Cost of sales increased by 94.0%, to $86.4 million in the three months ended
June 30, 1998, from $44.5 million in the comparable period of 1997. The increase
was attributable to the increase in revenues. As a percentage of revenues, cost
of sales for the quarter increased to 83.8% in 1998 from 81.6 % in 1997. The
increase in cost of sales as a percentage of revenues is due primarily to the
acquisition of Westbrooke. Generally, the margins on the homes sold in South
Florida will carry lower margins due to the impact of higher land cost relative
to sales price. Excluding Westbrooke, as a percentage of revenues, cost of sales
increased slightly to 82.2% in 1998 from 81.6% in 1997.
Selling, general and administrative (SG&A) expense increased by 69.7%, to $11.0
million in the three months ended June 30, 1998, from $6.5 million in the
comparable period of 1997. As a percentage of revenues, SG&A expense decreased
slightly to 10.7% in 1998, from 11.9% in 1997. Excluding Westbrooke, SG&A
expense increased by 41.8% to $9.2 million. This increase was caused by the
expansion into Nashville, Tennessee as well as the growth in the Company's Texas
markets as reflected in the 32.2% increase in revenues second quarter 1998 and
the 86.8% increase in the backlog at the end of June 1998 versus June 1997. Both
numbers exclude Westbrooke's results.
Interest expense amounted to $314,000 in the three months ended June 30, 1998,
compared to $402,000 in the comparable period of 1997. The Company follows a
policy of capitalizing interest only on inventory under construction or
development. During the three months ended June 30, 1998 and 1997, the Company
expensed a portion of incurred interest and other financing costs on those
completed homes held in inventory. This expense decreased due to the decrease in
the average number of completed homes held in inventory for the quarter ending
June 30, 1998 compared to the quarter ending June 30, 1997. Capitalized interest
and other financing costs are included in cost of sales at the time of home
closings.
The Company's provision for income taxes decreased as a percentage of earnings
before taxes to 37.5% for the three months ended June 30, 1998, compared to
39.1% for the three months ended June 30, 1997. Under a tax allocation agreement
with Pacific USA, the Company is required to calculate its federal corporate
income tax liability as if it filed a separate federal income tax return for
each period and to pay Pacific USA the sum which would result from such
calculation if the Company were subject to federal corporate income tax and
filed a separate tax return. The Company recognized federal income tax expense
under the tax allocation agreement amounting to $1,911,000 for the three months
ended June 30, 1998 compared to $1,162,000 for the three months ended June 30,
1997.
Net income increased by 75.7% to $3.2 million for the three months ending June
30, 1998 from $1.8 million for the corresponding period in 1997. Westbrooke
comprised 40.3% of the net income for the three months ending June 30, 1998.
<PAGE>
14
Six months Ended June 30, 1998 Compared to Six months Ended June 30, 1997.

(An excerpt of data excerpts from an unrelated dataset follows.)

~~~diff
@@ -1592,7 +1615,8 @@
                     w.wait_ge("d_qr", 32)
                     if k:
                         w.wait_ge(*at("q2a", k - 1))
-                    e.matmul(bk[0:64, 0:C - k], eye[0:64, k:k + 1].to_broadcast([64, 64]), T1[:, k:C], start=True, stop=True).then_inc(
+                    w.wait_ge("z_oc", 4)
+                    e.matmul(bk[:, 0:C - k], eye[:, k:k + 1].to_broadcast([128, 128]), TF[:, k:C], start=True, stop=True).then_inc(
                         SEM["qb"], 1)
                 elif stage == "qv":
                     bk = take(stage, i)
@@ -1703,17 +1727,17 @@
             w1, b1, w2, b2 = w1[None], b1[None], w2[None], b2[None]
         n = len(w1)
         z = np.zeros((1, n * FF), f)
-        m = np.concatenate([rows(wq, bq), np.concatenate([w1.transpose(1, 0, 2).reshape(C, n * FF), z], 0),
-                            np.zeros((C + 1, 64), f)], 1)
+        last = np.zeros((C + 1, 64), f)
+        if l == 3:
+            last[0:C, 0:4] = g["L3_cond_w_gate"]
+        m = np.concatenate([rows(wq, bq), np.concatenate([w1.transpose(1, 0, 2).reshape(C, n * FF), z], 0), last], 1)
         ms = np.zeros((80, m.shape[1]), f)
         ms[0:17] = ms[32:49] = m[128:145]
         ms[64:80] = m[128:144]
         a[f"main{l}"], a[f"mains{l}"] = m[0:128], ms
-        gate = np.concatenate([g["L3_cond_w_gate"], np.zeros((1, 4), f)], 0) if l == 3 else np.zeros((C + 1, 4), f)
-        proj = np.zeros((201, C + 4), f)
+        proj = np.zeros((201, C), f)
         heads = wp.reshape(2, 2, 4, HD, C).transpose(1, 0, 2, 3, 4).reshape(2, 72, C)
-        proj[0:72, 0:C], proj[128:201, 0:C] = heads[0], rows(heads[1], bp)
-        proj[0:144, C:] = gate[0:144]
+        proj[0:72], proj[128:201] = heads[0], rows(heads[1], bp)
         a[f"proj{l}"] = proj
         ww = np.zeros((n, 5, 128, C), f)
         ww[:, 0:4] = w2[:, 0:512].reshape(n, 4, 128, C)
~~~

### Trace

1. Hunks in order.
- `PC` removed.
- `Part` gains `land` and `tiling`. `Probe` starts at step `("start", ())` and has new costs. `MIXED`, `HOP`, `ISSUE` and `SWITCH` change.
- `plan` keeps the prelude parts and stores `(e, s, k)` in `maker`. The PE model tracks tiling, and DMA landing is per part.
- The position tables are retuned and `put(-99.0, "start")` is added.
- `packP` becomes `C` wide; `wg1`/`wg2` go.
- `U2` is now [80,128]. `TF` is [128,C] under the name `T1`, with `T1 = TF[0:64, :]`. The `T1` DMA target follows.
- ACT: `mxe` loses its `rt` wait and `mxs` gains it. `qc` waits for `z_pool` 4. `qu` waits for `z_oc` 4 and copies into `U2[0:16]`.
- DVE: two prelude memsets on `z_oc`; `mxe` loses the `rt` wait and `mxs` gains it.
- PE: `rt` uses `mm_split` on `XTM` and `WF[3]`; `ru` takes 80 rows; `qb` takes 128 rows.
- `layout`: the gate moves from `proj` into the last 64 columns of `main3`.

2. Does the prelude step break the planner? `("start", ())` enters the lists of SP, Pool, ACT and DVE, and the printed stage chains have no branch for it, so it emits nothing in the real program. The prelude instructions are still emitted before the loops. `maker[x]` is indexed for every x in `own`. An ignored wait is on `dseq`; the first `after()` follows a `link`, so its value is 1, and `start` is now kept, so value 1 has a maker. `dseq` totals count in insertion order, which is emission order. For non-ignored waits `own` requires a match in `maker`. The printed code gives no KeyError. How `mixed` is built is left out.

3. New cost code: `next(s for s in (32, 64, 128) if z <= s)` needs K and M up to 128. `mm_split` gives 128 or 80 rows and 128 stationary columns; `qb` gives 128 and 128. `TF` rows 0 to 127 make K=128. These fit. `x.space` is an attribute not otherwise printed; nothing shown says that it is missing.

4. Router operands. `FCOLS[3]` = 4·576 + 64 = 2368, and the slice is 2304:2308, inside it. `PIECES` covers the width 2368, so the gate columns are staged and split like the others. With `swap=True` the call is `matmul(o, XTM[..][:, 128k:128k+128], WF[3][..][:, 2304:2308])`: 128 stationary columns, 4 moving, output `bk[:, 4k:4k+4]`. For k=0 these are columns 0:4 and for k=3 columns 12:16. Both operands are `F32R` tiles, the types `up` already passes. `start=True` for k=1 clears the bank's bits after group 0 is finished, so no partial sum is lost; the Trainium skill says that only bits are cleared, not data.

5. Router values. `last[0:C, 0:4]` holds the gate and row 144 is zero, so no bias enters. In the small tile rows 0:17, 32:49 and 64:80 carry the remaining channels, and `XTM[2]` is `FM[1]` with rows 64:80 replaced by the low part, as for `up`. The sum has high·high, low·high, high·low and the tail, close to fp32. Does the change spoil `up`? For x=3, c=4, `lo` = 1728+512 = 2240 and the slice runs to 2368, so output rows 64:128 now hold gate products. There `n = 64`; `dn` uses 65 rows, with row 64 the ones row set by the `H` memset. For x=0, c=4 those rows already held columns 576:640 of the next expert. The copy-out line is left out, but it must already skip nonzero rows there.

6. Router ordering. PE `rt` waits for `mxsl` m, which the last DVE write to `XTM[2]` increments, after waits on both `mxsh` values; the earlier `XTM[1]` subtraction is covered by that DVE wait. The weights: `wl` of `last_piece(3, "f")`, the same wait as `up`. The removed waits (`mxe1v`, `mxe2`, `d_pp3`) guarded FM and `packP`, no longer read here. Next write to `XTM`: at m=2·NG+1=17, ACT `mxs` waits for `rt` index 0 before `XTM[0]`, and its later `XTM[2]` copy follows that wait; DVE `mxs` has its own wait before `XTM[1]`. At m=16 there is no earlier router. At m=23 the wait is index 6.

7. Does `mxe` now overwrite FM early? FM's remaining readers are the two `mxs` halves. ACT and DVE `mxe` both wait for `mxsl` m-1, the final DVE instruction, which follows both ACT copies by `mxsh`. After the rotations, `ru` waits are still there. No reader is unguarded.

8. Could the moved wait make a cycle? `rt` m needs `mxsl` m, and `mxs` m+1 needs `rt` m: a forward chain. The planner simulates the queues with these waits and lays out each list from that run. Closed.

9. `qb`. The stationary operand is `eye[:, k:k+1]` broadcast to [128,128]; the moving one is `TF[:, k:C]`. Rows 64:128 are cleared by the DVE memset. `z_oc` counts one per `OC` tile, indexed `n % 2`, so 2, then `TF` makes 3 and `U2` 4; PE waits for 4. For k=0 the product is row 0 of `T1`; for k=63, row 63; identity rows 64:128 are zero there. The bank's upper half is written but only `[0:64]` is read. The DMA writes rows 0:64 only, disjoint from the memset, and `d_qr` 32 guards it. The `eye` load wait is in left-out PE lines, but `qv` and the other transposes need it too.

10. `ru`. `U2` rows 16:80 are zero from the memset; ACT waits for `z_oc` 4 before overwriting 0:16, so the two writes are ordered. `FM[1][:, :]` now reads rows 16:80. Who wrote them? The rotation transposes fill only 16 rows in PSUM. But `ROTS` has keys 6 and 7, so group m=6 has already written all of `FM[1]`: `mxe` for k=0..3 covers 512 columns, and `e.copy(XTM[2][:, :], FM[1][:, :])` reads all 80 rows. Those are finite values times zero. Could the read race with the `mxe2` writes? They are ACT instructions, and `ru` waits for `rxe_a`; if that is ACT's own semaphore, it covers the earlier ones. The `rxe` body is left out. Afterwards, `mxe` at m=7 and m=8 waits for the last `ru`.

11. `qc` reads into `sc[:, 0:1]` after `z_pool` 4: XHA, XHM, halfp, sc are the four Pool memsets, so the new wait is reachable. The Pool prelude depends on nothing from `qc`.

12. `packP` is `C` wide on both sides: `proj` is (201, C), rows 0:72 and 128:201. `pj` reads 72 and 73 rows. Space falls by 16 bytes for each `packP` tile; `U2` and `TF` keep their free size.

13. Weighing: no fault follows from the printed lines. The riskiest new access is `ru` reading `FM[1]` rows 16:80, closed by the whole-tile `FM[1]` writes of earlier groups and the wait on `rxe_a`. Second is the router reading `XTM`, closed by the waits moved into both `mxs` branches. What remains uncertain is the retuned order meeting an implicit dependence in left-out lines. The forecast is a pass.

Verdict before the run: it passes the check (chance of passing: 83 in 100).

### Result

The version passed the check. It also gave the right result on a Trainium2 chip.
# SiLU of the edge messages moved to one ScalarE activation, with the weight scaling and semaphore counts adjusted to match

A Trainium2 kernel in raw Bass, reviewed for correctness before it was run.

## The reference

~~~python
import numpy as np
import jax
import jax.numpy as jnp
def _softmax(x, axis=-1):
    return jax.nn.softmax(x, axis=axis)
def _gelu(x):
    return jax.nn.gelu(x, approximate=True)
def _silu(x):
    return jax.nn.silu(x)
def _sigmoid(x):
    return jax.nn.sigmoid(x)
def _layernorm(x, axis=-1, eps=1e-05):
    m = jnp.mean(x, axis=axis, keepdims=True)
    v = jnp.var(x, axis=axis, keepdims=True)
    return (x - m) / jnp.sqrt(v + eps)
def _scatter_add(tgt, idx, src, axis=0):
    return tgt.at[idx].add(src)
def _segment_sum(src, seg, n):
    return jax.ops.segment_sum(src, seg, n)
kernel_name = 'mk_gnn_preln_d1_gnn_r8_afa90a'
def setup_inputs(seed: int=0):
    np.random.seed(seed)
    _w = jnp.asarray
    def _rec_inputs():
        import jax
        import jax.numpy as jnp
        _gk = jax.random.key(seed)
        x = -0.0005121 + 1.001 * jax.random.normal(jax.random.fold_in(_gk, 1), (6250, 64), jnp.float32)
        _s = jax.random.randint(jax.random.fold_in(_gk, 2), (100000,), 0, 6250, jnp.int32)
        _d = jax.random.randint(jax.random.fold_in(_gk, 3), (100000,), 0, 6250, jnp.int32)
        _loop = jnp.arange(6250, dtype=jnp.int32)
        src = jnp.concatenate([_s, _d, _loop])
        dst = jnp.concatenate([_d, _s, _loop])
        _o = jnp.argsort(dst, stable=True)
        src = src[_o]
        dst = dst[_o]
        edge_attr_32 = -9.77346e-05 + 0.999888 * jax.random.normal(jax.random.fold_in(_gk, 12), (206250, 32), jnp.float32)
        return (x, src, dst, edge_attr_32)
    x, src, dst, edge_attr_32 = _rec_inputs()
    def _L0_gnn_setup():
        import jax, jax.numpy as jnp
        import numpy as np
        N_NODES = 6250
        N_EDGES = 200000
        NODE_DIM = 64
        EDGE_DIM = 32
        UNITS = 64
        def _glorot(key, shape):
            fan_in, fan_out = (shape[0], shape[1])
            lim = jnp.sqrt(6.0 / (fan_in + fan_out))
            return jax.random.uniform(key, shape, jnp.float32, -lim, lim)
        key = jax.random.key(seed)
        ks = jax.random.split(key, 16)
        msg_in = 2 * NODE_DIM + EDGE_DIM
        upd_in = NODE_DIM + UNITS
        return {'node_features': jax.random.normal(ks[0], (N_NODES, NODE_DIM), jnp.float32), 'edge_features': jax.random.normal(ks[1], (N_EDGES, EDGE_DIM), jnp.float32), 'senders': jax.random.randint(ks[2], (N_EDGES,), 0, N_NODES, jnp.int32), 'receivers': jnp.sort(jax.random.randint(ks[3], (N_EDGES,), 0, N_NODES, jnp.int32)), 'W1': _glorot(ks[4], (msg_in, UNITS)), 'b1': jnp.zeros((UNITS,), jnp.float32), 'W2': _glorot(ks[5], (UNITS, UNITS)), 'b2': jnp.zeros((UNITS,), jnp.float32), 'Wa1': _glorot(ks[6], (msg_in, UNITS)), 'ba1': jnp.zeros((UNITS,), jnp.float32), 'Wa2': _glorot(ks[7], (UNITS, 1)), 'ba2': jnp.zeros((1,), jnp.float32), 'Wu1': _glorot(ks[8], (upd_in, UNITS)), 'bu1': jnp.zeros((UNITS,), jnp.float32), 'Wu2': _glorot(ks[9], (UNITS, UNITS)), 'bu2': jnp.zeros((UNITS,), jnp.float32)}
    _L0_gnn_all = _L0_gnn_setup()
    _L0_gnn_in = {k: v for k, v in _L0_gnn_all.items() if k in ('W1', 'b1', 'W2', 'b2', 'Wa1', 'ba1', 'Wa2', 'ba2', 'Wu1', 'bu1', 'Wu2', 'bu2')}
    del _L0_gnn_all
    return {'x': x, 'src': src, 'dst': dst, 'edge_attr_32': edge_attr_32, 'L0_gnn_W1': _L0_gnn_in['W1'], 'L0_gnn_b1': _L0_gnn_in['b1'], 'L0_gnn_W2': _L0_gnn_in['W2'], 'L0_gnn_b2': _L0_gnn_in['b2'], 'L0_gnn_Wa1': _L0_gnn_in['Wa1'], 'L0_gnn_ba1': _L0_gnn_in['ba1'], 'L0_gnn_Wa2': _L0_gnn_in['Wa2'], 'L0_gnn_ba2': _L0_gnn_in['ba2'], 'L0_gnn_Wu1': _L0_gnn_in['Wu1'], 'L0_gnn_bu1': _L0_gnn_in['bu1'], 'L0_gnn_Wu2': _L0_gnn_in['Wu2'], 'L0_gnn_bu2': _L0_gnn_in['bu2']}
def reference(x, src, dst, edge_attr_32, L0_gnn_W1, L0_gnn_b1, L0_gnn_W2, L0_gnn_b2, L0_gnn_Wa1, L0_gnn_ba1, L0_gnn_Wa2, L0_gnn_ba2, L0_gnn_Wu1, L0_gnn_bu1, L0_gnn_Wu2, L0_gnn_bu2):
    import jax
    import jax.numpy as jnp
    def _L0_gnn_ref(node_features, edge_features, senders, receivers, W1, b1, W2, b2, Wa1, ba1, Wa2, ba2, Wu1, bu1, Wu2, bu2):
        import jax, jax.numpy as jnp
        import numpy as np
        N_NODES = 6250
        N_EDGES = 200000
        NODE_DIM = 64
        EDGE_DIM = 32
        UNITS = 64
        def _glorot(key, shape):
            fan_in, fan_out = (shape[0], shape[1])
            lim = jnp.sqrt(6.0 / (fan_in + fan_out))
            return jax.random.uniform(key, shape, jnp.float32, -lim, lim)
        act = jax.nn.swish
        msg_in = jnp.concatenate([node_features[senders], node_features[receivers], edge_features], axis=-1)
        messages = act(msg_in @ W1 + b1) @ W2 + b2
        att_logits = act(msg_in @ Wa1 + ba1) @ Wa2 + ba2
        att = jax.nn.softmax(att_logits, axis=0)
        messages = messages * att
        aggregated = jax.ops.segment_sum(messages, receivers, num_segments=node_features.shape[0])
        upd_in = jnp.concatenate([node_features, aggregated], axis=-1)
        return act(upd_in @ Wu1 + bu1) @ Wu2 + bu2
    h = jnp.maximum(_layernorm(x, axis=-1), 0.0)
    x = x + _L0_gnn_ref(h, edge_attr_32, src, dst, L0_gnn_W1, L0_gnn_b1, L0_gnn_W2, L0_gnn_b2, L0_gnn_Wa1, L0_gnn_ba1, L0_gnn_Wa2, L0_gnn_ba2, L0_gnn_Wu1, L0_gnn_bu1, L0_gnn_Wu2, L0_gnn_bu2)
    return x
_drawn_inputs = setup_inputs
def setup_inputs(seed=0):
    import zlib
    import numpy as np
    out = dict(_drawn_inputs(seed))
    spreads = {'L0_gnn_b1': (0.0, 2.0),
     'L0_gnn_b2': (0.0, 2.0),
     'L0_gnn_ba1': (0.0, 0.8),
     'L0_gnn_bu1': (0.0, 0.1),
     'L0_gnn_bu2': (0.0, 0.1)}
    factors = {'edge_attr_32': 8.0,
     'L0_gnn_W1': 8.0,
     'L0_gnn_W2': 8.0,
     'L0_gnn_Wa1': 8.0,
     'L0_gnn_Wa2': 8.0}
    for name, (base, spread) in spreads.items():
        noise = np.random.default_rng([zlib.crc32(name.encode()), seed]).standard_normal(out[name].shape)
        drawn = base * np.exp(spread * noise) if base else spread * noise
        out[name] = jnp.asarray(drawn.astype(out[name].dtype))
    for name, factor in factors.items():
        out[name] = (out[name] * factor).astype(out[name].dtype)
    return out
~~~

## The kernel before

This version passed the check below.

Revenues for the six months ended June 30, 1998, increased by 70.9%, to $172.3
million, from $100.8 million for the comparable period of 1997. The number of
homes closed by the Company increased by 75.4% to 814 homes in the six months
ended June 30, 1998 from 464 homes in the same period of 1997. The increases in
both revenues and homes closed were due in part to the acquisition of Westbrooke
in January 1998. In the six months ended June 30, 1998, Westbrooke closed 297
homes, with revenues totaling $51.2 million. Westbrooke comprised 36.5% of the
homes closed in the period, and 29.7% of the revenues generated. Excluding
Westbrooke, revenues increased by 20.1%, to $121.0 million in the six months
ended June 30, 1998.
The average selling price of homes closed in the six months ended June 30, 1998
was $209,891, a decrease of 2.0% from $214,271 selling price in the comparable
period of 1997. Westbrooke's average selling price was $172,509. Excluding
Westbrooke, the average selling price for homes closed in the six months ending
June 30, 1998 was $231,366, an increase of 8.0%.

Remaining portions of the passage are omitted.